● Task details
Copy out the lines of the records below, and only those lines, from the one with "### What the" through the one with "- In the changed", exactly as they appear.

↓↓↓

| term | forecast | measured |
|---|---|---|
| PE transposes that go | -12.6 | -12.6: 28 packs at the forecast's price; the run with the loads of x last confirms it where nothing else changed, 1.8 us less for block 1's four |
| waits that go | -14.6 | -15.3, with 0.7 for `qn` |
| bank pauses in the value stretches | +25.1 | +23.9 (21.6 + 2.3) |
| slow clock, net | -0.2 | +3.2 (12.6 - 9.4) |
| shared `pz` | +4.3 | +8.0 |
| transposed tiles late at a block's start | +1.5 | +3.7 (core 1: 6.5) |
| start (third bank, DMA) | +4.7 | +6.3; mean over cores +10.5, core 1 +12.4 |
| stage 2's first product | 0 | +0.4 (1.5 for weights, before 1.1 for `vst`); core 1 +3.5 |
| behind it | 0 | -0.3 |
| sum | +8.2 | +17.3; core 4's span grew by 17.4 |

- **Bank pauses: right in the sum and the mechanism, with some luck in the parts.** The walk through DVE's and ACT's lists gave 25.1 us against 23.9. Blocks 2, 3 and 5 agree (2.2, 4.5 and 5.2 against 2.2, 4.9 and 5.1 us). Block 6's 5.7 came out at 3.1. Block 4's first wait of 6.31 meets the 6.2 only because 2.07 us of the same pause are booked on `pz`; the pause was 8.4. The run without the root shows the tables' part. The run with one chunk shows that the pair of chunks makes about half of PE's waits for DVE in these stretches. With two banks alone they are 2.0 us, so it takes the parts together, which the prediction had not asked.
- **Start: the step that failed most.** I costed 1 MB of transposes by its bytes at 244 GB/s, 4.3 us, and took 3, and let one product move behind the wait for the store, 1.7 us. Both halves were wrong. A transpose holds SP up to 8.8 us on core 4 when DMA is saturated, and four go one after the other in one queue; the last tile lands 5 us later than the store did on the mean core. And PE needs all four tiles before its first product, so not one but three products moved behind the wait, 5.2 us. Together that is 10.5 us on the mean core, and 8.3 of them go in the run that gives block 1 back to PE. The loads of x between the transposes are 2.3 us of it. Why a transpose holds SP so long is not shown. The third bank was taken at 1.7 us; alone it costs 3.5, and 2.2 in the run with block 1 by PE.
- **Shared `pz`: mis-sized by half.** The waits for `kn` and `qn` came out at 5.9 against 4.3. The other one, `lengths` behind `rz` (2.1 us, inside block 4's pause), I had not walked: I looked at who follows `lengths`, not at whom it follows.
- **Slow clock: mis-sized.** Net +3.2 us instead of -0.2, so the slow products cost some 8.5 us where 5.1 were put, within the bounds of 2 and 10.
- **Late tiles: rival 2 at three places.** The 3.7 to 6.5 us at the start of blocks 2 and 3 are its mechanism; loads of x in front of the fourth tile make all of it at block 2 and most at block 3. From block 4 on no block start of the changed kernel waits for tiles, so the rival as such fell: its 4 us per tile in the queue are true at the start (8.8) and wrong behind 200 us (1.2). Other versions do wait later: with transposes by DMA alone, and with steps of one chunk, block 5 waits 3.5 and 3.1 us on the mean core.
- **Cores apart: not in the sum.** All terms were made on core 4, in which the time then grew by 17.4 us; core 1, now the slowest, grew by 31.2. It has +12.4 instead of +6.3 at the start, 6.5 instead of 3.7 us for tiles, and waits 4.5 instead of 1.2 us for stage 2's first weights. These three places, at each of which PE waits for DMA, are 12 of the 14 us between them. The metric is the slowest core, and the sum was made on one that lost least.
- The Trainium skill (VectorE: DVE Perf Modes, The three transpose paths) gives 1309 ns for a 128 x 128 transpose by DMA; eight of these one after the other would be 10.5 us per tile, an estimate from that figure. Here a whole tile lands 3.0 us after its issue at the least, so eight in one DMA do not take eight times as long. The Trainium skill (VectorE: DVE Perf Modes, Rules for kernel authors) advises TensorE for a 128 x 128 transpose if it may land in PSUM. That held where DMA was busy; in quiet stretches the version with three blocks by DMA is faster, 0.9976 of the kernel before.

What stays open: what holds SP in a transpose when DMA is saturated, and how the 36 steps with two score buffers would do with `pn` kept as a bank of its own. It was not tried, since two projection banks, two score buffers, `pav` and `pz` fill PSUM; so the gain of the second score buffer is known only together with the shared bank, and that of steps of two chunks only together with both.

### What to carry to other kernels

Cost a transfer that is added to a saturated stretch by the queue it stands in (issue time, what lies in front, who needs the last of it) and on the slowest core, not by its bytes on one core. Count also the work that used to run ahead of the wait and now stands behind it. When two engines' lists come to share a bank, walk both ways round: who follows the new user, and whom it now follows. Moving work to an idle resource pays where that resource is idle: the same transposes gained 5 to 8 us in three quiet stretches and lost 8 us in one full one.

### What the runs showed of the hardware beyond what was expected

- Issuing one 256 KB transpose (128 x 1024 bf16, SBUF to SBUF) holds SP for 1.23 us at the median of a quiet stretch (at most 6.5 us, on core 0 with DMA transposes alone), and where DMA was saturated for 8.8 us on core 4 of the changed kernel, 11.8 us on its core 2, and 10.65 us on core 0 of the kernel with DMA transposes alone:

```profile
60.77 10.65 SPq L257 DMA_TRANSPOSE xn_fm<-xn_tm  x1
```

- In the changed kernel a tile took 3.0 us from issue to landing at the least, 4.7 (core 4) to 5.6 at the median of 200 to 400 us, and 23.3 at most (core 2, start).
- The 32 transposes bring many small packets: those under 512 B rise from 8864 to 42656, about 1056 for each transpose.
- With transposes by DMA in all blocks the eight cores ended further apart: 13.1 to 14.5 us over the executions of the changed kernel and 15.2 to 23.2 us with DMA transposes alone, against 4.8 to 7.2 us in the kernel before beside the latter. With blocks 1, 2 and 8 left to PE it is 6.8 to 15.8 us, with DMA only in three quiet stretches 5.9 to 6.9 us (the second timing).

↑↑↑

● Answer to the exercise
### What the runs showed of the hardware beyond what was expected

- Issuing one 256 KB transpose (128 x 1024 bf16, SBUF to SBUF) holds SP for 1.23 us at the median of a quiet stretch (at most 6.5 us, on core 0 with DMA transposes alone), and where DMA was saturated for 8.8 us on core 4 of the changed kernel, 11.8 us on its core 2, and 10.65 us on core 0 of the kernel with DMA transposes alone:

```profile
60.77 10.65 SPq L257 DMA_TRANSPOSE xn_fm<-xn_tm  x1
```

- In the changed kernel a tile took 3.0 us from issue to landing at the least, 4.7 (core 4) to 5.6 at the median of 200 to 400 us, and 23.3 at most (core 2, start).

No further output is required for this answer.